Oui-the Jury

ouijaWith all the talk about juries lately, it seemed timely to revisit some old odd news. This is the story of one bold jury’s attempt to find the truth despite hindrance by lawyers, the legal system, and evidence in general.

Headline: Retrial Order in “Ouija Case”

Deciding that lawyers weren’t presenting the right sort of evidence in the murder case against Stephen Young, the jury sought out their own witnesses – the murder victims. Sequestered (i.e., bored) at the hotel the jury decided to hold a séance (Many things seem like a good idea at 1 in the morning when the booze is all gone and there’s nothing on cable.)

The idea isn’t as strange as it may first appear. About 1 in 5 Americans believe in communication with the dead, so statistically at least a couple of jury members every murder case believes they can get the straight scoop directly from the victim.

The jury sent out for an Ouija Board. This took a bit of time since Juror #6 had forgotten to pack hers, but Ouija Boards are easily procured from illicit toy dealers and paranormal shops that tend to stay open all night.

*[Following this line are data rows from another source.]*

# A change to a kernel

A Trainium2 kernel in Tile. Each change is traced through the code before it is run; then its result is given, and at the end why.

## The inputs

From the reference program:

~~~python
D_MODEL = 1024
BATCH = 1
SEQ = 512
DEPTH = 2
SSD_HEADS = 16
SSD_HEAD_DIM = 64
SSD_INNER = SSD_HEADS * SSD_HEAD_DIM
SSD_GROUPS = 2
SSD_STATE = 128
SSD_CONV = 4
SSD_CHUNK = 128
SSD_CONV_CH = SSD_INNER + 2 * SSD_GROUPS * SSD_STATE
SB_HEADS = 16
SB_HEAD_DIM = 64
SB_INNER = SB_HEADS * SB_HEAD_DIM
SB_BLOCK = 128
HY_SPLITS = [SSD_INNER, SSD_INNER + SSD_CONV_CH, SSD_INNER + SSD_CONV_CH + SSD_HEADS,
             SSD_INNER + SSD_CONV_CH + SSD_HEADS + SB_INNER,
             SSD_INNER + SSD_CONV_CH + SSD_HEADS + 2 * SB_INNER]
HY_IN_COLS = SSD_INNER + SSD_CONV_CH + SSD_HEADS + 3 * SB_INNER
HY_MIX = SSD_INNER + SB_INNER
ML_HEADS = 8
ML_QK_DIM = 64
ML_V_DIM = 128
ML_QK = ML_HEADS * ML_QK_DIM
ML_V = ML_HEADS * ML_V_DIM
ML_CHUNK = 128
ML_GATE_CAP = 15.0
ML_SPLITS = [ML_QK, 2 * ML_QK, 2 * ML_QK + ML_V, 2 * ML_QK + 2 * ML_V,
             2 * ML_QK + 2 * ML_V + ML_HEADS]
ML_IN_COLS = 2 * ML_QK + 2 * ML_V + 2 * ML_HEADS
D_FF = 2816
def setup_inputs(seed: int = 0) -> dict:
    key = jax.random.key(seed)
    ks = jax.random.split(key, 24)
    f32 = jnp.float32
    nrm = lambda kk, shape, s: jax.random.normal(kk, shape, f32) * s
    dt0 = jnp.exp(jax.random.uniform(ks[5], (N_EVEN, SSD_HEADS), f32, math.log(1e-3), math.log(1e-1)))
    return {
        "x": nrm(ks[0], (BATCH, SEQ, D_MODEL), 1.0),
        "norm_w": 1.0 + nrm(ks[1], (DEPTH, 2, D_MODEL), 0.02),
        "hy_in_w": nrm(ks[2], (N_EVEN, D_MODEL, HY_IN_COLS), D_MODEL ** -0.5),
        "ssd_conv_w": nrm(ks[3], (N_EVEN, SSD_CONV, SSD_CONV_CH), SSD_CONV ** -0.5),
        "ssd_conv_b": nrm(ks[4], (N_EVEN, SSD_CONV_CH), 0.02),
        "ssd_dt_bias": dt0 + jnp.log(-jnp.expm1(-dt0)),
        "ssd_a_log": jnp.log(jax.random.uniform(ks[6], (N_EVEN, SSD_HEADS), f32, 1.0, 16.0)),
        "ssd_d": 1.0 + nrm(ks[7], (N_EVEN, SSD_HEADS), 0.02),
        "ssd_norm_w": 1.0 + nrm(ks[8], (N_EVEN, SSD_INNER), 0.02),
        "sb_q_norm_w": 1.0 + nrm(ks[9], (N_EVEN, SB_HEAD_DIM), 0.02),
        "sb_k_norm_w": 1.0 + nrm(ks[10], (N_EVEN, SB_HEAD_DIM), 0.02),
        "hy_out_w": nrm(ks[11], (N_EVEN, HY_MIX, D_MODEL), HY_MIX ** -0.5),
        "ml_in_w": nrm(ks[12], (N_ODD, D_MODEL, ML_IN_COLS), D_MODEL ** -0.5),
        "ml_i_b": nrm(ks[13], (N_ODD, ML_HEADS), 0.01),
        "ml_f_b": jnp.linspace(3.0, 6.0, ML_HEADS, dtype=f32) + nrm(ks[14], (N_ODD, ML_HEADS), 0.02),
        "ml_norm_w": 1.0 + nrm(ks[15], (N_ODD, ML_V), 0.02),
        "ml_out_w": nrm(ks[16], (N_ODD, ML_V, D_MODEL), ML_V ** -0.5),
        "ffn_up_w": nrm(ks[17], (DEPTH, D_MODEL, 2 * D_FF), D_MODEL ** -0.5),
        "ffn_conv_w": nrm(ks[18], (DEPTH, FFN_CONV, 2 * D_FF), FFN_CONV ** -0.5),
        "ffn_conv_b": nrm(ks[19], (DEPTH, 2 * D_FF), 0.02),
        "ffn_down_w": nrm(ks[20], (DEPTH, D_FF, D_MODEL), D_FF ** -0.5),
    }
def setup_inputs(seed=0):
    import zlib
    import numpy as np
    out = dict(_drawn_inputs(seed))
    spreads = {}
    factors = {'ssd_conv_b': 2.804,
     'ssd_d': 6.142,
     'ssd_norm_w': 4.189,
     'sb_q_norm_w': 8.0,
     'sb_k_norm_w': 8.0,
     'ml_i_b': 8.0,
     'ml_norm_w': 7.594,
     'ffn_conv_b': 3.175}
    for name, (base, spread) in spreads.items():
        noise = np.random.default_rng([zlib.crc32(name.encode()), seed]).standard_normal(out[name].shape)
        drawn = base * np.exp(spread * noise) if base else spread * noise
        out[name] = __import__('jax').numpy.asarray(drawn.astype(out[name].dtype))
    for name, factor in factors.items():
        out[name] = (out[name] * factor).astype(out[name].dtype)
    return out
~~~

Ouija Board procured, a séance ensued. After a brief chat with one of the victims, the jury found Stephen Young guilty.

Juror

A tattle-tale bailiff, who’d recently had an argument with his dead aunt, reported the deliberation irregularities to the judge. When interviewed, four of the jurors admitted to organizing the séance, three additional jurors confessed to praying about the verdict. The defense council insisted that jurors were not supposed to talk to anyone – including a higher power – about the deliberations.

After investigation, the court reluctantly admitted that séances were not prohibited – juries could use any method they chose to reach a verdict. Unfortunately for this jury, séances can only be held in the designated room of the courthouse and this one had been held at the hotel. The judge had no option but to set aside the verdict on this technicality and schedule a new trial with more sensible jurors. Bailiffs promised to hide all board games from the next jury.

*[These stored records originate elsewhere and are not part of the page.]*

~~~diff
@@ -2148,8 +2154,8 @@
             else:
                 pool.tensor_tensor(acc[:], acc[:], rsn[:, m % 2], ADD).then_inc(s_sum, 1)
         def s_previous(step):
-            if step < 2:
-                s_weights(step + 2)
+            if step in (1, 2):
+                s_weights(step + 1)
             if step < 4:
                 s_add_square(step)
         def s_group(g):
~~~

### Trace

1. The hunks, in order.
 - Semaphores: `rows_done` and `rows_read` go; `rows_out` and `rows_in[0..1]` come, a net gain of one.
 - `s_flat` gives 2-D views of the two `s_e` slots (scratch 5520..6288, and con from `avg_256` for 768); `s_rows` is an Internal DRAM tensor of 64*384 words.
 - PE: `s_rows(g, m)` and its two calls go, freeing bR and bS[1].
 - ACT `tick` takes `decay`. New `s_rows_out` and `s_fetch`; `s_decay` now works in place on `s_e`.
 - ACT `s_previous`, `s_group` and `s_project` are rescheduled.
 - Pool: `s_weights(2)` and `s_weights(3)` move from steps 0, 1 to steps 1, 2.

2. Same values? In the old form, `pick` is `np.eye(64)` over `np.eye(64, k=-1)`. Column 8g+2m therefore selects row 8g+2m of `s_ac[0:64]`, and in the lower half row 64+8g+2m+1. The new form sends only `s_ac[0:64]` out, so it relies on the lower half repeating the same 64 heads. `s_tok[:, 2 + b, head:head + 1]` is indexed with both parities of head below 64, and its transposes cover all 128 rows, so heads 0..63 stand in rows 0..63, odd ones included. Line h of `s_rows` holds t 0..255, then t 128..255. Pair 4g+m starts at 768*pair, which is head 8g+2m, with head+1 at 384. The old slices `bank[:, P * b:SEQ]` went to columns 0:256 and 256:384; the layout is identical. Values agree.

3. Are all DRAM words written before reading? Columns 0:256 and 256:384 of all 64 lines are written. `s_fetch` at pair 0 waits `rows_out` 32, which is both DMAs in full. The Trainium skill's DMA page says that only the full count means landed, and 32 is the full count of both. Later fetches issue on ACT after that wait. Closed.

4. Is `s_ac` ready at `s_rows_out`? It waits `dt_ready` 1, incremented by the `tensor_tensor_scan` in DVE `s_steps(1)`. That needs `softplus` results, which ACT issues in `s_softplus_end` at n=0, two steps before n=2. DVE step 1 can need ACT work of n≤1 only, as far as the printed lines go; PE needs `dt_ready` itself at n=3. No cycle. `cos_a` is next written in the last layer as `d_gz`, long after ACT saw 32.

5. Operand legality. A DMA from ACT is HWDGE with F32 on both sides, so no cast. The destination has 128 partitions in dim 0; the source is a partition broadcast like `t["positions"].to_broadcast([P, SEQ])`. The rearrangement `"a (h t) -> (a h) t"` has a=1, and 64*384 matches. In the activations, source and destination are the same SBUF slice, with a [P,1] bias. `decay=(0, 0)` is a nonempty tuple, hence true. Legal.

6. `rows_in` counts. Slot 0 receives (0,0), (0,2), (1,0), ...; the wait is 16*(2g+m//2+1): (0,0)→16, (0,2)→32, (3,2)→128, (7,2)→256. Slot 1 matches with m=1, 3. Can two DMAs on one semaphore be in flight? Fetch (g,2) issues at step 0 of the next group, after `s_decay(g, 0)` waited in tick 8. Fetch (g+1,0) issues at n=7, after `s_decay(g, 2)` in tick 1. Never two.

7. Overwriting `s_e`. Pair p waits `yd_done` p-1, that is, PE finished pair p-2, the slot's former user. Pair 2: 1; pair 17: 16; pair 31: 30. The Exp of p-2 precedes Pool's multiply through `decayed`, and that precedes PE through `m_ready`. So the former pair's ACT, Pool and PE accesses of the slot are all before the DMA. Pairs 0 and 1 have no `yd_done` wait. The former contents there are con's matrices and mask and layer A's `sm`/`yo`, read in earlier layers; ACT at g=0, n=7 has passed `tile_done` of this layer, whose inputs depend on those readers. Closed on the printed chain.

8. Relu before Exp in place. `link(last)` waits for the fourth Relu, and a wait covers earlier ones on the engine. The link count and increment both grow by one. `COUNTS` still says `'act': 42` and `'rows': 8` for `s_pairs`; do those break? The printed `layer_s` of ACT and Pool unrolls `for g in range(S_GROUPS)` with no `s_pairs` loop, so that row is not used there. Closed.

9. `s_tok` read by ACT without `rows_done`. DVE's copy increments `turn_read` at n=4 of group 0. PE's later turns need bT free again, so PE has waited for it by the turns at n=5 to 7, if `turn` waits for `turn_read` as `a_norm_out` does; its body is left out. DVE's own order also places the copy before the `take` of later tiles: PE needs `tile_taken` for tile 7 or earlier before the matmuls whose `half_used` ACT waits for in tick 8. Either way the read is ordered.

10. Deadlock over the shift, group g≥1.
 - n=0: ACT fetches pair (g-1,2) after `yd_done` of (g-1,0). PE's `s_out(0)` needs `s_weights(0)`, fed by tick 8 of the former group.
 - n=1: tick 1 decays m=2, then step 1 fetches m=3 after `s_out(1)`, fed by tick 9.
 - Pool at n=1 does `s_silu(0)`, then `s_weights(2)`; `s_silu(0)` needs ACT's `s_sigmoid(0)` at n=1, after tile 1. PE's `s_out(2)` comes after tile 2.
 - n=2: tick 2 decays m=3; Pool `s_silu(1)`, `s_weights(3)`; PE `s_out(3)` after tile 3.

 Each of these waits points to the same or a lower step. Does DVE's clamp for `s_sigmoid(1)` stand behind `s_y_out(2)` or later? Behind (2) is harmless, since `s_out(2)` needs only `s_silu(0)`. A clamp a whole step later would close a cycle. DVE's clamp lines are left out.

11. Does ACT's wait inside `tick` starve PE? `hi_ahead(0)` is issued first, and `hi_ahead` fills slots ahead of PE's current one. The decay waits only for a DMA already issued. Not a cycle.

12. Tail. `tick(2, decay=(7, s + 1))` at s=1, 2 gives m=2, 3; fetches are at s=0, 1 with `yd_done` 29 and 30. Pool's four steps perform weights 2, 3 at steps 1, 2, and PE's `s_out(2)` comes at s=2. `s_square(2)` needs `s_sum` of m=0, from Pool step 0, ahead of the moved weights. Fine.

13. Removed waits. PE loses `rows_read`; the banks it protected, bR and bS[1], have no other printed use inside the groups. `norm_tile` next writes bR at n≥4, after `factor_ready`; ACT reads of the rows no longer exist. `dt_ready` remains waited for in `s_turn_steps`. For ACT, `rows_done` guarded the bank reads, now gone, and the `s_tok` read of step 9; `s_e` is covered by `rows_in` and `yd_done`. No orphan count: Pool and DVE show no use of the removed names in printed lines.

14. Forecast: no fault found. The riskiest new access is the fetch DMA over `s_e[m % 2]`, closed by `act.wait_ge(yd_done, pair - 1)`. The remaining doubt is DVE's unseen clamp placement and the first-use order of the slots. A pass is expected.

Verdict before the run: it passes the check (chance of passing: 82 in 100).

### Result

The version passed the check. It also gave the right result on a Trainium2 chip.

The judge would not release the exact testimony elicited from the dead witness since it might prejudice the next jury, but witnesses deny that the Ouija Board spelled out: P-R-O-F-E-S-S-O-R-P-L-U-M-I-N-T-H-E-L-I-B-R-A-R-Y-W-I-T-H-T-H-E-R-E-V-O-L-V-E-R

“If you want to know, ask him yourself,” snapped the judge.

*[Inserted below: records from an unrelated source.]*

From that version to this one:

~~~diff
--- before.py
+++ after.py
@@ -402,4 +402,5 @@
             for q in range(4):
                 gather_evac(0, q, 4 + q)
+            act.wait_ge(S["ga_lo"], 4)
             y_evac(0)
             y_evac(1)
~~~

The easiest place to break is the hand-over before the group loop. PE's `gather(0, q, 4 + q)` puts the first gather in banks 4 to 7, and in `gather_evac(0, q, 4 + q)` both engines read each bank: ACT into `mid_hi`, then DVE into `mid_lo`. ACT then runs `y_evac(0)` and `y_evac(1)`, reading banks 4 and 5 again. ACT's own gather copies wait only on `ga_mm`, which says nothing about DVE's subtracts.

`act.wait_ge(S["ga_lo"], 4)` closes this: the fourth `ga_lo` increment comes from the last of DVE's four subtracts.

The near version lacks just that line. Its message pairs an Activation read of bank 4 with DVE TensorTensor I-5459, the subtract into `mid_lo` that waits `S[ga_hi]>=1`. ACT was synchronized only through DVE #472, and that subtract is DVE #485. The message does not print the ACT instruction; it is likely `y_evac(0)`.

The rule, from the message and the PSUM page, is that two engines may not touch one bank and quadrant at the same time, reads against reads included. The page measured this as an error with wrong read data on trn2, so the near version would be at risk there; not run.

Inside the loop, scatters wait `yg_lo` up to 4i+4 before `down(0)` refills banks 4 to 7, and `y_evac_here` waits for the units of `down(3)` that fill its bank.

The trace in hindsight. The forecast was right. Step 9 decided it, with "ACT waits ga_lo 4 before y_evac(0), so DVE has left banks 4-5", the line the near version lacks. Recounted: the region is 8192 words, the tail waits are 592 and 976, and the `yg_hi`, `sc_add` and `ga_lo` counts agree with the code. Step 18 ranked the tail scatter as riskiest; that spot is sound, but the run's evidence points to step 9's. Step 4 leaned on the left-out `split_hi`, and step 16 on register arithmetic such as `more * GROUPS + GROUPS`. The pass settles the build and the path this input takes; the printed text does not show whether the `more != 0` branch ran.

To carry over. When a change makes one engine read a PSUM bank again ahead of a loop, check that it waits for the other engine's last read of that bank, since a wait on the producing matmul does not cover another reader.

Regardless of what you think of the methods, this jury was ultimately right. Stephen Young was re-convicted and is currently serving a life sentence. It is unknown what process the second jury used to reach a verdict. It is speculated that in the absence of board games, the jury used “rock-paper-scissors” to decide.

8 ball
Magic 8 Ball – Jury Version

This is a case where a brave jury went outside of the staid practices and procedures of the court to find the truth. Maybe we underestimate the power of psychics on a jury and should screen jurors to insure at least one is selected. Without cameras, how else are we supposed to know what happened? Best to get an eye witness account.

So the next time you serve on jury duty, don’t forget to bring your Magic 8 Ball.

I’m Jae this message was written without psychic intervention.